First, in present-time use, plenty of traditional-style title-line things, such as park names, shop names, temple names, are read still horizontally RTL

These generally are names / single words / short phrases (without embedded numbers, mixed scripts, punctuation, etc), which seem to be adequately covered by unicode-bidi: bidi-override. For example, you shared such a sign in https://github.com/w3c/csswg-drafts/issues/2754#issuecomment-396035239. As you mentioned in https://github.com/w3c/csswg-drafts/issues/2754#issuecomment-396057632, it can be achieved with today's html/css. Like here: https://jsbin.com/mebuyew/edit?html,output

That should cover it for truck-side signs as well, and probably also for calligraphic exercises.

With all that said, I think the Taiwanese newspaper use case is perfectly reasonable and justified, and for that, unicode-bidi: bidi-override does not seem adequate.

So, I'm not saying we don't need to do this, just that we need to be sure what we're doing it for, so that we can figure out: 1) how pressing the need is 2) where to find lots of examples to check if we're getting the details right (e.g. interaction with logical properties, punctuation, bidi interraction with latin text or numbers, or arabic text).


PS:

Since CSS even supports ancient scripts(like vertical-lr Mongolian)

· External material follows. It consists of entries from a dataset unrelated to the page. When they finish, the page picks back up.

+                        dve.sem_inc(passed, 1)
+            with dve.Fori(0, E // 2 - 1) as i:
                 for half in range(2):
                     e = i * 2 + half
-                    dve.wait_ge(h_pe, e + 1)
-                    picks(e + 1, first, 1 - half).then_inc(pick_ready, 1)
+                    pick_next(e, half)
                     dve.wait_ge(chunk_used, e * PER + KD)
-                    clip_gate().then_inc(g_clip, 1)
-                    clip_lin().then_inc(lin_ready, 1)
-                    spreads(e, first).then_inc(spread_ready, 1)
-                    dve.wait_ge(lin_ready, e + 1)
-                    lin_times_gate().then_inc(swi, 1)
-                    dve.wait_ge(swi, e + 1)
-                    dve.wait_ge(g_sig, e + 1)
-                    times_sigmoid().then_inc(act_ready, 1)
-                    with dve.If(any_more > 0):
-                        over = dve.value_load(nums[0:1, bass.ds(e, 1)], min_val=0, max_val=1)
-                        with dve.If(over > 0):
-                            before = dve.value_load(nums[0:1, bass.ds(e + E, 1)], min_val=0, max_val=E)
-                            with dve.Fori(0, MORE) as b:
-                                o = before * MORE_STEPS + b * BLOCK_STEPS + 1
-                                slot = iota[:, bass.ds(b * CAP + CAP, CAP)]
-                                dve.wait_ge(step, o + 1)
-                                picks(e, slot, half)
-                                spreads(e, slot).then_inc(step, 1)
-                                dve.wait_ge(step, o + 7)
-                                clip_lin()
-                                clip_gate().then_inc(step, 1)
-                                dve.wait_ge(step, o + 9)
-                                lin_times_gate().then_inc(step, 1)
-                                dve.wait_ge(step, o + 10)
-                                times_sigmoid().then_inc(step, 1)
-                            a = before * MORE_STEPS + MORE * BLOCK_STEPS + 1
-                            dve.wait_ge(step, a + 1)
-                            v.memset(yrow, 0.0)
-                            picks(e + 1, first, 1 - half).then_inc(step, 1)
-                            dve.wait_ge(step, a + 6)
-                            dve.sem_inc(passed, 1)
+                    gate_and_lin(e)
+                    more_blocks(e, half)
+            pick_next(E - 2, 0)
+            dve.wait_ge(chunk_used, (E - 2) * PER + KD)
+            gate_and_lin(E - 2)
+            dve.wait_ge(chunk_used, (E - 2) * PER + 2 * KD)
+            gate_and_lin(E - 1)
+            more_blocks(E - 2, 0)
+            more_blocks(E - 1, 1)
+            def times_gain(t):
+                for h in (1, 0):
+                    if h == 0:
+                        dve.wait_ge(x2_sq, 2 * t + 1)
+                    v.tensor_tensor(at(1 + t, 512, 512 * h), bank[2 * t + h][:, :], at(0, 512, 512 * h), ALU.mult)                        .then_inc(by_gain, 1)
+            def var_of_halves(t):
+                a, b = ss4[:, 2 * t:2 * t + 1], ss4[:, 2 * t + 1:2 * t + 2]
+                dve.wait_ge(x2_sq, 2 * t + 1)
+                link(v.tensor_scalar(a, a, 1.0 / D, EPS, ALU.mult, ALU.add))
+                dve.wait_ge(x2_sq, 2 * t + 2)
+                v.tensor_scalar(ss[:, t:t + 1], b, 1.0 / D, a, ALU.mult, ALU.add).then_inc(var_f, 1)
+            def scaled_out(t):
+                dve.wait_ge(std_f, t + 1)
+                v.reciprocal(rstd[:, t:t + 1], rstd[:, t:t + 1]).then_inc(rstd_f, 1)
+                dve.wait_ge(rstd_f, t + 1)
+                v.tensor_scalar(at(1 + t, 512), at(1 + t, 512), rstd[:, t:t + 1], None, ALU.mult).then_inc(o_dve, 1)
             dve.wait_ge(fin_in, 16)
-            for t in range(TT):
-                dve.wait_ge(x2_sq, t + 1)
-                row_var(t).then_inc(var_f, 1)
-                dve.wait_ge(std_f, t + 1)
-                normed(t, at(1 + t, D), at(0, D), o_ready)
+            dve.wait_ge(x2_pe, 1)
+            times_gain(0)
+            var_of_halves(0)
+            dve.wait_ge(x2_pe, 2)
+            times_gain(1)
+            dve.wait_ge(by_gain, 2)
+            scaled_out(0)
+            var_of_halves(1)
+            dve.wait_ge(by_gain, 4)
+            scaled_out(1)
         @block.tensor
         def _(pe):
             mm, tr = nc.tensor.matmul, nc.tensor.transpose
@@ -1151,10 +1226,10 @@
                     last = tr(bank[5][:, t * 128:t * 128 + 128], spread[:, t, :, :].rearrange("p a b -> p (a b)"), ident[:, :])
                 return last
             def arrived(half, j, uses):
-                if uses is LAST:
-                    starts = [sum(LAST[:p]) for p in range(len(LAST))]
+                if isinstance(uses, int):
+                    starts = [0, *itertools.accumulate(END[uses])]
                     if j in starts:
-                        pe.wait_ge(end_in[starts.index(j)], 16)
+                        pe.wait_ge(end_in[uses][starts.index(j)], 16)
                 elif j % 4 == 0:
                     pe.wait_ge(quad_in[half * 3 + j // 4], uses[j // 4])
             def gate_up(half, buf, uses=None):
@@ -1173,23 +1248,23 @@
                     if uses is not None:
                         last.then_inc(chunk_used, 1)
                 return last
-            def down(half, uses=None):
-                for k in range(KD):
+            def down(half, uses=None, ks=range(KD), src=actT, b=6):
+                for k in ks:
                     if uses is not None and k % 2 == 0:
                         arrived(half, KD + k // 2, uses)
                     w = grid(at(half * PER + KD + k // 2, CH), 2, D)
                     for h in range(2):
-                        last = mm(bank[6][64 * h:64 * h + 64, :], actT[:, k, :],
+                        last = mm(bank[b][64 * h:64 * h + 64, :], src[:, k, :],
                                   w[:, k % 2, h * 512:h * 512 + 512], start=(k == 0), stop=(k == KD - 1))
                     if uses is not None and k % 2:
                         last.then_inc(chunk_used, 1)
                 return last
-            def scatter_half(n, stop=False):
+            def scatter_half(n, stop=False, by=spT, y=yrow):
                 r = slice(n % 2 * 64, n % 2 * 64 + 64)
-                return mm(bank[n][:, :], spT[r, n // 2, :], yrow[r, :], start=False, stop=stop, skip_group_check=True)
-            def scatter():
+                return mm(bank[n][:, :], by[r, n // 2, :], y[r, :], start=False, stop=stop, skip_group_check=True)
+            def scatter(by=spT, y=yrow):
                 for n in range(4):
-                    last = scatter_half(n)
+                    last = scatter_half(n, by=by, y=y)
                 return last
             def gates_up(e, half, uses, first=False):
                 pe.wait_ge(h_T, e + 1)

Mongolian script is in current use, so describing it as an ancient script is inaccurate.

r12a commented 5 years ago

I believe that no-one is disagreeing with the suggestion that some texts in Chinese and Japanese run, or used to run, RTL in horizontal text. I want to move on to discuss the proposal that was made in the opening comment of this issue for handling that.

The proposal was to create a new writing-mode property. I don't think that is appropriate. In CSS, writing-modes describe the direction in which lines are arranged and sequenced - not the direction of the text on those lines. In fact, CSS intentionally distanced itself from older models that tried to munge the two together (eg. SVG, XSL). Proposing a new writing-mode property, in my mind, is shooting arrows at the wrong target.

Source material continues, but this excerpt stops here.